BantenCorner– Pengenalan Kehidupan Kampus Mahasiswa Baru di Universitas Bina Bangsa Kota Serang menjadi sorotan.
Itu terjadi setelah terjadi insiden mengejutkan di Universitas Bina Bangsa, dimana sekelompok mahasiswa Baru mendapat perlakuan tidak mengenakan tak lain pemotongan rambut.
Sebagai bagian dari peraturan yang baru diterapkan oleh pihak Panitia PKKMB Universitas Bina Bangsa.
Kejadian ini memicu protes dari mahasiswa dan organisasi kemahasiswaan yang menganggap tindakan tersebut sebagai pelanggaran hak individu dan terlalu berlebihan.
Informasi yang diterima redaksi, Insiden tersebut bermula saat sejumlah mahasiswa yang menghadiri acara orientasi kampus diingatkan oleh panitia bahwa rambut panjang dianggap tidak sesuai dengan “etika kampus”.
Mahasiswa yang menolak untuk mematuhi peraturan tersebut kemudian dipanggil untuk menjalani pemotongan rambut di depan Gedung D Kampus A Universitas Bina Bangsa.
Salah satu mahasiswa, Muhammad Riski Muslia Roza, yang mengalami pemotongan rambut, mengungkapkan kekecewaannya. “saya mmengalami pemotongan rambut,” ujar Riski, Jumat 27 September 2024.

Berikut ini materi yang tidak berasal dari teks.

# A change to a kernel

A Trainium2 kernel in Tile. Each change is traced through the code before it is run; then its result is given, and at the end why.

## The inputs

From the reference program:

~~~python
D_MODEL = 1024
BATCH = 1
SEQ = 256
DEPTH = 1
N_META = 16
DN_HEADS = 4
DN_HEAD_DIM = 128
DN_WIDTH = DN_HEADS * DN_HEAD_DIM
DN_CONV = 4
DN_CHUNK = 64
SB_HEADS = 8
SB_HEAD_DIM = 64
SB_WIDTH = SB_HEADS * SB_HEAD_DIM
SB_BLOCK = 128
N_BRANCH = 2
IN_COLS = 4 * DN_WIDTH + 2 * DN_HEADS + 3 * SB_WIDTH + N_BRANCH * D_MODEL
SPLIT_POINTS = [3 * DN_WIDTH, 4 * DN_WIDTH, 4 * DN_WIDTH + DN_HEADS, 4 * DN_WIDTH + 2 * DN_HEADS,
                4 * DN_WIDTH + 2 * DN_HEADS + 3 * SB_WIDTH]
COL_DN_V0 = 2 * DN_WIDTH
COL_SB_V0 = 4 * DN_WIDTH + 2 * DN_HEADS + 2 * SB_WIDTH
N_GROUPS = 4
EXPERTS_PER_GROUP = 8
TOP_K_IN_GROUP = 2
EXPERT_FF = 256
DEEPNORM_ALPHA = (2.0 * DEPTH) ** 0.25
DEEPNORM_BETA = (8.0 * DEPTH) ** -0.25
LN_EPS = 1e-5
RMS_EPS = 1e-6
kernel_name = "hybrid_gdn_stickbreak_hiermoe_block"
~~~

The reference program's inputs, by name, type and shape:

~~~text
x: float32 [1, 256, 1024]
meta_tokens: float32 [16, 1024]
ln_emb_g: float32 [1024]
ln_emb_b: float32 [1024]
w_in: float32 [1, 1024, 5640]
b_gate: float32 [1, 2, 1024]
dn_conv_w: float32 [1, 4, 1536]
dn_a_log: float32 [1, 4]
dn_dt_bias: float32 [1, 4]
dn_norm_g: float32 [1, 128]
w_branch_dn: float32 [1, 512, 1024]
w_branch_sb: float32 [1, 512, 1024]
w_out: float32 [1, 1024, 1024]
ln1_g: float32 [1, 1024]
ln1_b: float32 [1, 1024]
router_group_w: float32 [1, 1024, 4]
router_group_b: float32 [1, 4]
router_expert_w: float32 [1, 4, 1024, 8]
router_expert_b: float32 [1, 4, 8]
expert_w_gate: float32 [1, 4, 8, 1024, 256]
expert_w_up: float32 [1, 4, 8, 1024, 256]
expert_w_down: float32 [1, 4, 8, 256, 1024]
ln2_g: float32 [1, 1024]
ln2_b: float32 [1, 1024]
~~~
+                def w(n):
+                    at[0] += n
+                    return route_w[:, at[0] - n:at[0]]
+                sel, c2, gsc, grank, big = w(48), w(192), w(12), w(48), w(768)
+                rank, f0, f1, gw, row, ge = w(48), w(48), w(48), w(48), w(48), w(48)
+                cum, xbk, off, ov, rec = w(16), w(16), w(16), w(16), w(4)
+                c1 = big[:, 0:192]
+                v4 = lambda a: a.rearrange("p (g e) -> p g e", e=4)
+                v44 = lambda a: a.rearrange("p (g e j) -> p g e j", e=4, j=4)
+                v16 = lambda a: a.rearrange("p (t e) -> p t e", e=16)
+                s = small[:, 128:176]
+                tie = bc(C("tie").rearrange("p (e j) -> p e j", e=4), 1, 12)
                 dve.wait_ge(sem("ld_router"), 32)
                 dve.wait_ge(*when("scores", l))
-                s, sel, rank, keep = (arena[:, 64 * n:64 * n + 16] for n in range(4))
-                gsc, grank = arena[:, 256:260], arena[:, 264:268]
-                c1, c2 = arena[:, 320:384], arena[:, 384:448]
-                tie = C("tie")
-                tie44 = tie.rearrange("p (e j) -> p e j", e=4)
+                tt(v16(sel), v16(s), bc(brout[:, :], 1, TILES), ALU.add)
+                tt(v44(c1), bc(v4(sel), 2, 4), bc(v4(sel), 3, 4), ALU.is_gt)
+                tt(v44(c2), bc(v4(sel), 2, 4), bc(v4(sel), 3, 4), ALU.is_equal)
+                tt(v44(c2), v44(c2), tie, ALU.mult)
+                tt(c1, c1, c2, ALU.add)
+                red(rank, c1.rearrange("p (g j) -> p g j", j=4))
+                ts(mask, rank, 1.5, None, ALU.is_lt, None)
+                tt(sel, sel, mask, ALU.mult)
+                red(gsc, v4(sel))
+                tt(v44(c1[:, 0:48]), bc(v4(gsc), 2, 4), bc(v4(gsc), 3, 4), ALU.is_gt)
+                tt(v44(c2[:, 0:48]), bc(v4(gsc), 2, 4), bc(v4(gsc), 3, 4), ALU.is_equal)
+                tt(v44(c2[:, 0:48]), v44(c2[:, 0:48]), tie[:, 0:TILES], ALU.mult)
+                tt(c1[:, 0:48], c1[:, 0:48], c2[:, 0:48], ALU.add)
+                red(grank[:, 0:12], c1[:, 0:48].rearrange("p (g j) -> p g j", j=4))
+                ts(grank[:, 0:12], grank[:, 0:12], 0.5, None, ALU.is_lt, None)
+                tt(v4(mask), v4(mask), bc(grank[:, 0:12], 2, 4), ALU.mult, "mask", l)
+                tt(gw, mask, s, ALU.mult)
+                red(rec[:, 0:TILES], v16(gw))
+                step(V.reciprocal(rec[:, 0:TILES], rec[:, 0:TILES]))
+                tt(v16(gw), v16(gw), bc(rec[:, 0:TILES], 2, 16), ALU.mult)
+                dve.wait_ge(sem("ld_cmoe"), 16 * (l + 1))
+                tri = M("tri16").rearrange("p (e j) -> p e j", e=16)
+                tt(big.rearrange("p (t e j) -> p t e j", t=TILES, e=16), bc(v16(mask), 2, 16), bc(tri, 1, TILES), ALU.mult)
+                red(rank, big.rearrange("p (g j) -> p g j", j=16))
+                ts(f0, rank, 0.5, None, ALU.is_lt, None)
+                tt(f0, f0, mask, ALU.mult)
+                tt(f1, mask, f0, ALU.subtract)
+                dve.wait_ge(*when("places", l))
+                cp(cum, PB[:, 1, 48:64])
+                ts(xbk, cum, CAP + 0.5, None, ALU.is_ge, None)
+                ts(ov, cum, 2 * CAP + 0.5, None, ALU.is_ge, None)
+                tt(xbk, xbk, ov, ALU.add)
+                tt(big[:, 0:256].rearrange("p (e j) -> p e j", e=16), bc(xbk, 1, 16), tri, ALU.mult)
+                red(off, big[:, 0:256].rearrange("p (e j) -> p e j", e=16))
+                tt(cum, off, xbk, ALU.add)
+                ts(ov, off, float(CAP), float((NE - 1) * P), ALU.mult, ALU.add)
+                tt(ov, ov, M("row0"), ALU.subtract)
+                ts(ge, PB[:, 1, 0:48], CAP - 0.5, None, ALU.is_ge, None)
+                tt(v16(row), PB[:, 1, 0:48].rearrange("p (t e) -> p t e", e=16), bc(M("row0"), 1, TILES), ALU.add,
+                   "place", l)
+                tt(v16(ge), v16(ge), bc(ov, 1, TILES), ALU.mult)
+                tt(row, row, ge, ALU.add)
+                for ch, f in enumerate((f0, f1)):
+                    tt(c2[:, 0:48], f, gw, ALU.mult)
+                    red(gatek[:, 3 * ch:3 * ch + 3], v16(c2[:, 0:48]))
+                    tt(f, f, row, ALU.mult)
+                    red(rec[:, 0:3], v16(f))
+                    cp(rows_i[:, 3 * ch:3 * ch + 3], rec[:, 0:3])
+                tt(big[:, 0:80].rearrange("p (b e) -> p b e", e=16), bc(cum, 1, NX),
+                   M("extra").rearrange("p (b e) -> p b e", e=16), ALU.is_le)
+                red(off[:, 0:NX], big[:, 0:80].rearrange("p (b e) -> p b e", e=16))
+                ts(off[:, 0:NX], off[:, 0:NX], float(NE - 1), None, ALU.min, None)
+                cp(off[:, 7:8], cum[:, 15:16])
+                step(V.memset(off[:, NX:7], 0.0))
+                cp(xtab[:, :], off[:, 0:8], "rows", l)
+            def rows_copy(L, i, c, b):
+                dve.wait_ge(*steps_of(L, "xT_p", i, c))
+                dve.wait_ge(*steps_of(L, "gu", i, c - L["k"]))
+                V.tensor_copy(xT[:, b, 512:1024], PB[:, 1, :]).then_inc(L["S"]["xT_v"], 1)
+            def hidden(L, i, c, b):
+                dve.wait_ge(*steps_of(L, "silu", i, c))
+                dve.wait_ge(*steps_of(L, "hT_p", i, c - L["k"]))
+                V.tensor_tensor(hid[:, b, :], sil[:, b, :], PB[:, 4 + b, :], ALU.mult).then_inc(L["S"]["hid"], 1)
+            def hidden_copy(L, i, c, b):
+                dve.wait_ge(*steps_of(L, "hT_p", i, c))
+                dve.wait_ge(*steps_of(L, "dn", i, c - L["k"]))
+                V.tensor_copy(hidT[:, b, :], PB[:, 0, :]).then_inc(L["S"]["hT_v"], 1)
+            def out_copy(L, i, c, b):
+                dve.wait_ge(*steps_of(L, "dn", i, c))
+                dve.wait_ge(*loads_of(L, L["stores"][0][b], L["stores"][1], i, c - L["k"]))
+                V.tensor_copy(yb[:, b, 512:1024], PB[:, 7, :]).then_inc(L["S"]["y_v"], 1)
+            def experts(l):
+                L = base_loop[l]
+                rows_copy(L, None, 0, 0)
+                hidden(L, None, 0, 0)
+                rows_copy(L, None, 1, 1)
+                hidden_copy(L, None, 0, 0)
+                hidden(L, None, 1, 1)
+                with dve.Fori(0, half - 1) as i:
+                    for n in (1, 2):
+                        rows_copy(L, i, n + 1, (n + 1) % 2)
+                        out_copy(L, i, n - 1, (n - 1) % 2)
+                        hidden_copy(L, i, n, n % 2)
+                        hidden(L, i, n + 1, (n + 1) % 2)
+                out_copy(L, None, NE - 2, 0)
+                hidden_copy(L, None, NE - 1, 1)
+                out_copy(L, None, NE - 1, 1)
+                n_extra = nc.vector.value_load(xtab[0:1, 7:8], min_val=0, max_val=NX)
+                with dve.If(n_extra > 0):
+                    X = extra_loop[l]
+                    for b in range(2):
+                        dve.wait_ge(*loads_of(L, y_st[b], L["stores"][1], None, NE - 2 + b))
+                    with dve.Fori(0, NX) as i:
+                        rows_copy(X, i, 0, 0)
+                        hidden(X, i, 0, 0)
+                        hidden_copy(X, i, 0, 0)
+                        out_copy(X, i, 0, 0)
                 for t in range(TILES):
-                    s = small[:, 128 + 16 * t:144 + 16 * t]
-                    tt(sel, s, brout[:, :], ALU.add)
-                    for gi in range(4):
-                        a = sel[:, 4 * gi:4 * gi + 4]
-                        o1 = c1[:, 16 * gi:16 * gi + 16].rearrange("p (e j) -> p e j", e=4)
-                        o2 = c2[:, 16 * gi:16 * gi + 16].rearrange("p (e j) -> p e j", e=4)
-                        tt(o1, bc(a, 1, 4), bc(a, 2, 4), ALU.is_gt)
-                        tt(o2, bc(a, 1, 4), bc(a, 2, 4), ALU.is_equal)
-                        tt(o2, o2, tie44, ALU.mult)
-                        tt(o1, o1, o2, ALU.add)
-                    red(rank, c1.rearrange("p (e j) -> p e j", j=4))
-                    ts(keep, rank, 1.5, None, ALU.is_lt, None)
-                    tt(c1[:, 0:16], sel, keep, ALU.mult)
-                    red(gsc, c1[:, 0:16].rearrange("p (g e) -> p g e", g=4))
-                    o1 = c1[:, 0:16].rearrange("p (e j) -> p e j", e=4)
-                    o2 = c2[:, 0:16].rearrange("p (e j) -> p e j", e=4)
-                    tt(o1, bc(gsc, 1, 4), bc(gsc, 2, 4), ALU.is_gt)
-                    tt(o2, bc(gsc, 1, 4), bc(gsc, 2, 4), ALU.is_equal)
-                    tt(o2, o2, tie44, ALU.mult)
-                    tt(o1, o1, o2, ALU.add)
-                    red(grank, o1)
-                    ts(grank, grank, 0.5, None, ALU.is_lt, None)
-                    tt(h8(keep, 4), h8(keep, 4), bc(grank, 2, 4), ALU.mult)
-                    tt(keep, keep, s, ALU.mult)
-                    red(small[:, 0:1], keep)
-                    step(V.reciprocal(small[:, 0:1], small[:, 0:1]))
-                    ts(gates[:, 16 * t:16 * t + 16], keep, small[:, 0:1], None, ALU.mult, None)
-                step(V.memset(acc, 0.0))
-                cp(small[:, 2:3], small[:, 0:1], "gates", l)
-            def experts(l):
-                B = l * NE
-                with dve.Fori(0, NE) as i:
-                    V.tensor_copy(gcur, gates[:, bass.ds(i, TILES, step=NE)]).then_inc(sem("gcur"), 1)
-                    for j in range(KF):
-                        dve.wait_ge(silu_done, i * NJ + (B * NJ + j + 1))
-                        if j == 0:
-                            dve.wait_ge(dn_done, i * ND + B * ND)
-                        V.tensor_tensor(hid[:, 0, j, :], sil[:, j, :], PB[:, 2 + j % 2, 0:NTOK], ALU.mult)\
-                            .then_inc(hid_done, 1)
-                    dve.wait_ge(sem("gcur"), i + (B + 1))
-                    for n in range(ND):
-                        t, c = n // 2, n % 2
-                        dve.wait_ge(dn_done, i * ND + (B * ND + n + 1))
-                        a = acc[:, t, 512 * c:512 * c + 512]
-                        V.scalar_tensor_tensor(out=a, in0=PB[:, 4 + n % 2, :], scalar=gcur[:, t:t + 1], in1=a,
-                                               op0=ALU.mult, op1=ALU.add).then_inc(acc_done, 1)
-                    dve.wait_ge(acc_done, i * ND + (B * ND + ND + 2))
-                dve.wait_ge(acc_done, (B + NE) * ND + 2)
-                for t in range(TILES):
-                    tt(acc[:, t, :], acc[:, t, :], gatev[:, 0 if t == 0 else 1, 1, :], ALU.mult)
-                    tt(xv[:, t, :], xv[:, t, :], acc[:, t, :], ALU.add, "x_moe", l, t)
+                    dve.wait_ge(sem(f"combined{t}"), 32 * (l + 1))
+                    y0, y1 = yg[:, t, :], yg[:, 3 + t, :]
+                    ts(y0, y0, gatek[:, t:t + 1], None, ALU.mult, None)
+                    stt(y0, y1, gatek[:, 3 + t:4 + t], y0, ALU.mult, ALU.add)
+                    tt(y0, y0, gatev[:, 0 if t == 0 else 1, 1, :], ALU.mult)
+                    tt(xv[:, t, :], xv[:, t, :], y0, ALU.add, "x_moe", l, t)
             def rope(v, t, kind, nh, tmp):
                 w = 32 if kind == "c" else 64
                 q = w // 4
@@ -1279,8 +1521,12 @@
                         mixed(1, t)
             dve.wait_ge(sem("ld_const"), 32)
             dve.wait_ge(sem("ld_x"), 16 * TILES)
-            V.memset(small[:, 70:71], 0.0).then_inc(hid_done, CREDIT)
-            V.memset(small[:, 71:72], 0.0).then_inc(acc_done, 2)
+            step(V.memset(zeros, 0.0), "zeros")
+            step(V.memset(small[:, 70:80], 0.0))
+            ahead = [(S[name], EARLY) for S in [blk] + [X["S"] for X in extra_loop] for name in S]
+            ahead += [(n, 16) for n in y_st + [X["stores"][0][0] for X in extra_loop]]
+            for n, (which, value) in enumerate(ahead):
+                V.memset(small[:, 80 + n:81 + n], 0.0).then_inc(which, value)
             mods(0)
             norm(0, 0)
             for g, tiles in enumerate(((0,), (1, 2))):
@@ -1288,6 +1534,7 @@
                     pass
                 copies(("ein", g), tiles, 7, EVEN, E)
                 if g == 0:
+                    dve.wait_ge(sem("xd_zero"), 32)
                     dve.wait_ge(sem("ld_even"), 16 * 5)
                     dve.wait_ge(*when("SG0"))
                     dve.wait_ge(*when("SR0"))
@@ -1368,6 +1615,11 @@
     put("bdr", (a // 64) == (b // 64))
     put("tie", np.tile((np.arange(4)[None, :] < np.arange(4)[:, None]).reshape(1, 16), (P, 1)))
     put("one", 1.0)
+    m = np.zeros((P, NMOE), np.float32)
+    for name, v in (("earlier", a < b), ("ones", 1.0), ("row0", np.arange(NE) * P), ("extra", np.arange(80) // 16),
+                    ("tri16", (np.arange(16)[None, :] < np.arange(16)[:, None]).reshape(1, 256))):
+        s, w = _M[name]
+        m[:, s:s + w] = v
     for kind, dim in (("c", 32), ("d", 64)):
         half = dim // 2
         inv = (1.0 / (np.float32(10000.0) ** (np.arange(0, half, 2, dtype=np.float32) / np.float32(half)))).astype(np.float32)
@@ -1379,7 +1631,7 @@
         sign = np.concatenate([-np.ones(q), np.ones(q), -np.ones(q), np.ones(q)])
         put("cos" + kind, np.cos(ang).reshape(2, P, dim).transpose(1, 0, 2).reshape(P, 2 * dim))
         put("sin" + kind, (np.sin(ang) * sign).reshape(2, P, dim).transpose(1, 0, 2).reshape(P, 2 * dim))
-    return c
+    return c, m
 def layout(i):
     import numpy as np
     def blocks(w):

“Saya merasa direndahkan dan dipermalukan di depan teman-teman saya, tidak adil dalam pemotongan rambutnya karena saya melihat ada juga mahasiswa baru yang rambutnya panjang tidak di potong malah di lewatkan itu menurut saya terlihat ketidakadilanya,” sambung dia.
Tindakan pemotongan rambut paksa dianggap bentuk pengekangan kebebasan berekspresi.
Sejumlah mahasiswa mengajak untuk berdiskusi tentang pentingnya menghargai keragaman dan menegakkan hak-hak individu di lingkungan pendidikan. “Kampus seharusnya menjadi ruang untuk belajar dan berekspresi, bukan tempat untuk tekanan dan intimidasi,dan hal ini Banyak mahasiswa yang berbicara kepada saya yang memotongnya itu yang Bernama Netral” kata Adam selaku mahasiswa universitas Bina Bangsa semester 3 jurusan ilmu komputer.
Riski Apriansyah, mahasiswa universitas Bina Bangsa semester 5 berujar, PKKMB itu bukan sebagai ajang penindasan untuk mahasiswa baru, melainkan sebagai ajang pertanggungjawaban.
”hubungannya dengan di potongnya rambut mahasiswa baru itu mengancam keterbatasan nya kebebasan berekspresi,” tutur dia.
“Mungkin terlihat banyaknya senyuman terlemparkan dari mahasiswa baru, yang padahal mahasiswa tersebut banyak keluhan yang terjadi dan rasa kecewa yang ada di benak mahasiswa baru,”
Para mahasiswa menuntut panitia yang memotong rambutnya agar bertanggungjawab atas hal tersebut.
”Pentingnya kebebasan berpendapat dan penghormatan terhadap identitas individu di dunia pendidikan,” tandasnya.